Quelle que soit la critique, elle est toujours positive !

Il est courant d’entendre des gens, à l’instar du Grand Chancelier, dire qu’ils sont "sensibles aux critiques... objectives et constructives, mais pas à celles qui ne reposent sur aucun fondement". En réalité, ce genre de discours est une façon consciente ou inconsciente de rejeter toute critique. Car, les définitions que l’on en donne généralement sont floues ou se ramènent à la manière dont celui qui fait l’objet de la critique voudrait qu’on l’apprécie. Dans ce cas, la critique perd un peu de sa pertinence, car, à moins d’être un masochiste parfait, nul n’est d’emblée prédisposé à ce que l’on malmène son égo.

Pour nous, même les critiques qui ont pour fondement la volonté délibérée de nuire inutilement ont leur place dans l’univers démocratique en ce sens qu’elles ont l’avantage de révéler ce que notre prochain pense de nous et de nos actions ; pour nous, cela est encore plus juste si nous détenons une parcelle de pouvoir ou d’autorité, car ces critiques font partie des droits de ceux-là au nom desquels nous parlons et agissons. Et si ce dont la "victime" des critiques est accusé est faux, cela se sait ou finit par se savoir ; sans oublier que l’opinion publique est douée de bon sens, une faculté qui lui permet de se faire son idée à elle des critiques.

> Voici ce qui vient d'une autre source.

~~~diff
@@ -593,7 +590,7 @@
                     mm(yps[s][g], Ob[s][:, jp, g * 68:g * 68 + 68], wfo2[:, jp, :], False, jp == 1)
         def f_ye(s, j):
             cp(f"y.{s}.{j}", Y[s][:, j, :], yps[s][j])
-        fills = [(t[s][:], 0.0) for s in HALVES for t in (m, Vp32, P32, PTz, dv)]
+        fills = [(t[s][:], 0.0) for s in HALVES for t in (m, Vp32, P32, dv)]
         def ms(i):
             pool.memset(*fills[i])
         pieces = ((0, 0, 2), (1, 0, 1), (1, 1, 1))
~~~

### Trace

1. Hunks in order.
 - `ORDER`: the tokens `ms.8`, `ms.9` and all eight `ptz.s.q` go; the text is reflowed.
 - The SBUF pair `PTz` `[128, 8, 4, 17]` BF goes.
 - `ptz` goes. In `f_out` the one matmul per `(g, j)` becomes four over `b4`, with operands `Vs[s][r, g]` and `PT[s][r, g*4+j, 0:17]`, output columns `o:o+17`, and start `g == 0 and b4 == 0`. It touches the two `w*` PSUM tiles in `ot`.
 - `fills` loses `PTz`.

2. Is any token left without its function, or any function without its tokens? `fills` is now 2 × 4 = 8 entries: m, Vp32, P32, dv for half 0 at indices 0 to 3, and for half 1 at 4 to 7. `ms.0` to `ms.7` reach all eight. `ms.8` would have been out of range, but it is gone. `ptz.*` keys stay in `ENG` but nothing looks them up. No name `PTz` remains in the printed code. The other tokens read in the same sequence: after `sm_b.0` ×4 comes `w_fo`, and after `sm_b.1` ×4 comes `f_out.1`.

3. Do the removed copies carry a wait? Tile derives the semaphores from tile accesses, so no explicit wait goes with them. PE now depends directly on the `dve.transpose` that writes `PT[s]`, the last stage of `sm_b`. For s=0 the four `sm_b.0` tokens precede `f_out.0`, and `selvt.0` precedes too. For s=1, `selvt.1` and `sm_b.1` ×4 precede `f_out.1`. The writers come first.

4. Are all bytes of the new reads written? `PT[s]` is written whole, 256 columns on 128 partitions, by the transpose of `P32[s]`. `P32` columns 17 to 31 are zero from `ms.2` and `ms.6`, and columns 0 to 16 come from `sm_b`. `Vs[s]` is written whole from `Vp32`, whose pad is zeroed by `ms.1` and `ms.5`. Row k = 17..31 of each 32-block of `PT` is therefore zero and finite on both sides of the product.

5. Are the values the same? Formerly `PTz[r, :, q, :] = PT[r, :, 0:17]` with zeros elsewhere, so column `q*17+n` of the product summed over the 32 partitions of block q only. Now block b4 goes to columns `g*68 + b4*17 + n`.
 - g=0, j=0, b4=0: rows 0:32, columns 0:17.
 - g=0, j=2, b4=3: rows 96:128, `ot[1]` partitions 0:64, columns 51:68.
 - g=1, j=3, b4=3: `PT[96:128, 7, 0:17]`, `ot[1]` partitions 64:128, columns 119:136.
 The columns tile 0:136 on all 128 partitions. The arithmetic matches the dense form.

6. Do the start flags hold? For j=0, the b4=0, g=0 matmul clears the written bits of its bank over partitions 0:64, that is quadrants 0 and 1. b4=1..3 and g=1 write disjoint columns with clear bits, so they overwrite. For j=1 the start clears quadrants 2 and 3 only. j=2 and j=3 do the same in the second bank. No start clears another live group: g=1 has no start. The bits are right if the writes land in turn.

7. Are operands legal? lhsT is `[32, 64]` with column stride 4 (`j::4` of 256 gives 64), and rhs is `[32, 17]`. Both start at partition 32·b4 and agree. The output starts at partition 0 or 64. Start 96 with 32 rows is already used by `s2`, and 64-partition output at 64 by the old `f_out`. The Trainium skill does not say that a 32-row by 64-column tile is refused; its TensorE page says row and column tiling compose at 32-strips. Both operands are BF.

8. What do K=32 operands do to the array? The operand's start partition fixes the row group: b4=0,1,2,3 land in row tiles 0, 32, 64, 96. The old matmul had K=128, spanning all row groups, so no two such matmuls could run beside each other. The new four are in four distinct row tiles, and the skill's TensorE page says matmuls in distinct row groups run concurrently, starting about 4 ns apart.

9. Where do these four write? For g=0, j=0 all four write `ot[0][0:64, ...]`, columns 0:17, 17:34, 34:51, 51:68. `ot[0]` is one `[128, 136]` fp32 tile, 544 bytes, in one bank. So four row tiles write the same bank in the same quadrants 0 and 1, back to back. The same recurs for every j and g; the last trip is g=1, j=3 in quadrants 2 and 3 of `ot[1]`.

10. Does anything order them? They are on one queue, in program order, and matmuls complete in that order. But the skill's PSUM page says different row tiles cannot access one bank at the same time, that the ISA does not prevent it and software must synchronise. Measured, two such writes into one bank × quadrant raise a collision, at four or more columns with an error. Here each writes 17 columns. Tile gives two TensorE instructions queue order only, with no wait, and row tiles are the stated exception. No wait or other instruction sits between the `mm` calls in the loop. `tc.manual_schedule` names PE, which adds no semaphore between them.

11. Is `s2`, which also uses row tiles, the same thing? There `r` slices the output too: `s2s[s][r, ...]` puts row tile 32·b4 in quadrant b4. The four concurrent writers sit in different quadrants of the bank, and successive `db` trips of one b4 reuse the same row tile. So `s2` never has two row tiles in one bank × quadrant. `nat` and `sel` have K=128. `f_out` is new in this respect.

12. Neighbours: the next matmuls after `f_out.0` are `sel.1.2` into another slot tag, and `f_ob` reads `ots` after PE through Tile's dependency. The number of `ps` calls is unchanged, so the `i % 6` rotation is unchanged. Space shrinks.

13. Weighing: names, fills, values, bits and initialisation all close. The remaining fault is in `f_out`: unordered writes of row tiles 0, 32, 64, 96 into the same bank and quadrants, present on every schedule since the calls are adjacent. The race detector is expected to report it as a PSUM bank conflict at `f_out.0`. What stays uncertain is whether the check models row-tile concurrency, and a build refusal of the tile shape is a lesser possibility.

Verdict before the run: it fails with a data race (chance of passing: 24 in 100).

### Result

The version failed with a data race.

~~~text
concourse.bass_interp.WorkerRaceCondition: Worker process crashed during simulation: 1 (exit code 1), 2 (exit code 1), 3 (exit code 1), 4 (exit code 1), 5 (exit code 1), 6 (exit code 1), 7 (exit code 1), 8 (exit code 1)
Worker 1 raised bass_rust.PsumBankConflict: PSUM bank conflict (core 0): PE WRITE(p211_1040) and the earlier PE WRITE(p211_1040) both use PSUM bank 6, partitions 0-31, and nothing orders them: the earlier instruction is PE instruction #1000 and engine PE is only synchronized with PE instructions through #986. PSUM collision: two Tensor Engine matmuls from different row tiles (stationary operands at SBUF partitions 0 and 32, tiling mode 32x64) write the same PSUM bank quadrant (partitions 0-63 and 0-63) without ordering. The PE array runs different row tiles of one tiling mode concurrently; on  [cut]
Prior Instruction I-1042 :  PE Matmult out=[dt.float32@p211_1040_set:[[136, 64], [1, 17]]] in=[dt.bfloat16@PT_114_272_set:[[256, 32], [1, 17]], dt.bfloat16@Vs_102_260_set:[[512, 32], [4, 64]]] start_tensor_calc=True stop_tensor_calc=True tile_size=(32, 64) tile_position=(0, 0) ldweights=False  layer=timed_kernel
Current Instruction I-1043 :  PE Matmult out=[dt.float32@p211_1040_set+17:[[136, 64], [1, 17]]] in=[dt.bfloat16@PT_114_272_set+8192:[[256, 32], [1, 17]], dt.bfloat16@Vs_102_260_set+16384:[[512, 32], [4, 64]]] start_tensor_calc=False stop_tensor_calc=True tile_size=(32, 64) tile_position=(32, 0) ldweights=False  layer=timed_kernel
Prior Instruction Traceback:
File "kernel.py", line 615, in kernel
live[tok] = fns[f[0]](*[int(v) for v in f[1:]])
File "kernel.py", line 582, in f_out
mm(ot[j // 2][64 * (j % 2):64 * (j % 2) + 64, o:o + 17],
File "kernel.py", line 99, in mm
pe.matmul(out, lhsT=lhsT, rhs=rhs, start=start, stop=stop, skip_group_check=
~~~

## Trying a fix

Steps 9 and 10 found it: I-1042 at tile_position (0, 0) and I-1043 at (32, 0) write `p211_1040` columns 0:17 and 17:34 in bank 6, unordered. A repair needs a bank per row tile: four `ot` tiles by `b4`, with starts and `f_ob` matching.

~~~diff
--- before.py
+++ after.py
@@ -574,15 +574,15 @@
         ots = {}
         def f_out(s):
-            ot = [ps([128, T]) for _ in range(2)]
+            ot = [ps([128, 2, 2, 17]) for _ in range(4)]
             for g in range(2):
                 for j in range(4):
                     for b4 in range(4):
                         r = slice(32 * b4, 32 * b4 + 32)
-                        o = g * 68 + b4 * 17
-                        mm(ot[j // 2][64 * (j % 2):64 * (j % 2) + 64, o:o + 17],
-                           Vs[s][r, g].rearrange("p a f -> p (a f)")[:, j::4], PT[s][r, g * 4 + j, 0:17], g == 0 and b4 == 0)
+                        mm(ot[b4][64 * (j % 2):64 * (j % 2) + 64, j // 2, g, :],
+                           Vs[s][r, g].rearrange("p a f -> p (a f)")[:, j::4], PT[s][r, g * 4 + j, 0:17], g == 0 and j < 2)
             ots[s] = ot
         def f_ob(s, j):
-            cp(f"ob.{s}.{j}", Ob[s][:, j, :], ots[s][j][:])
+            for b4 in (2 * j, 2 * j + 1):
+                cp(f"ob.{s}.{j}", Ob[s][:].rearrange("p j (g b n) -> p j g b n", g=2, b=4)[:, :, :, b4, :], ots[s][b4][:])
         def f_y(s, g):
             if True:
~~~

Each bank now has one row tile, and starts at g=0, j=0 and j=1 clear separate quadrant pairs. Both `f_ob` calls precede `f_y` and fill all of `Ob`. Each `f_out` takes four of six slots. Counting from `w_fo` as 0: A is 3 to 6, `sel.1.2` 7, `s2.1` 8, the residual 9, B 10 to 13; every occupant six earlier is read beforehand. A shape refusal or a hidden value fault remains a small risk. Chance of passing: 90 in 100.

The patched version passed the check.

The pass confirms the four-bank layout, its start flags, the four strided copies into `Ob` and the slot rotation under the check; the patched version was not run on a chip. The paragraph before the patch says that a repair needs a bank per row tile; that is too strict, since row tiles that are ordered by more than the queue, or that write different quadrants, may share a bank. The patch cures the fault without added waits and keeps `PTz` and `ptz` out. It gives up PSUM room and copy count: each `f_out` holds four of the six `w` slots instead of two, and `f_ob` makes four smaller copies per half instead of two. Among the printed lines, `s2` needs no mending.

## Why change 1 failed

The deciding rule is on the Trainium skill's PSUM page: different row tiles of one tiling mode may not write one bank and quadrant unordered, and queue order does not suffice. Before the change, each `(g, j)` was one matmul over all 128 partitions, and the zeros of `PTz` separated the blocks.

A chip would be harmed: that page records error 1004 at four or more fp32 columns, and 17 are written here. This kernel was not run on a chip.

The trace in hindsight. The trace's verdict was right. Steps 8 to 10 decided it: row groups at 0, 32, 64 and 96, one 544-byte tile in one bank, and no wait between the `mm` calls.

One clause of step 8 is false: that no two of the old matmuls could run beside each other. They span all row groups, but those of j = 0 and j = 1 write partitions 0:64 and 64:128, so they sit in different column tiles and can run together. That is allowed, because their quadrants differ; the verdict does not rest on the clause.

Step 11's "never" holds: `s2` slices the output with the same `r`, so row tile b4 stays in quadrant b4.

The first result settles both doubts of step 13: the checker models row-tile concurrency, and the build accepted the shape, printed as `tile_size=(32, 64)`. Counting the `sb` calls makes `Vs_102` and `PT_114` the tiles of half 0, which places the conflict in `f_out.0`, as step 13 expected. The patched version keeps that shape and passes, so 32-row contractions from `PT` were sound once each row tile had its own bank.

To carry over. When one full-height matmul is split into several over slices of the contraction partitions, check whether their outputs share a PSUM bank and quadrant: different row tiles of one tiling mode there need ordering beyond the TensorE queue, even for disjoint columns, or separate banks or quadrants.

En définitive, ce San, dont l’âge et les accointances avec les Mossé devraient faire de lui un sage comme son défunt frère Sangoulé Lamizana, gagnerait à s’inspirer de l’attitude du Moaga qui l’a mis là : avoir les oreilles suffisamment ouvertes à l’endroit de ses contradicteurs, mais tenir des propos pertinemment tempérés pour que ses efforts de séduction de l’opinion publique ne soient pas vains.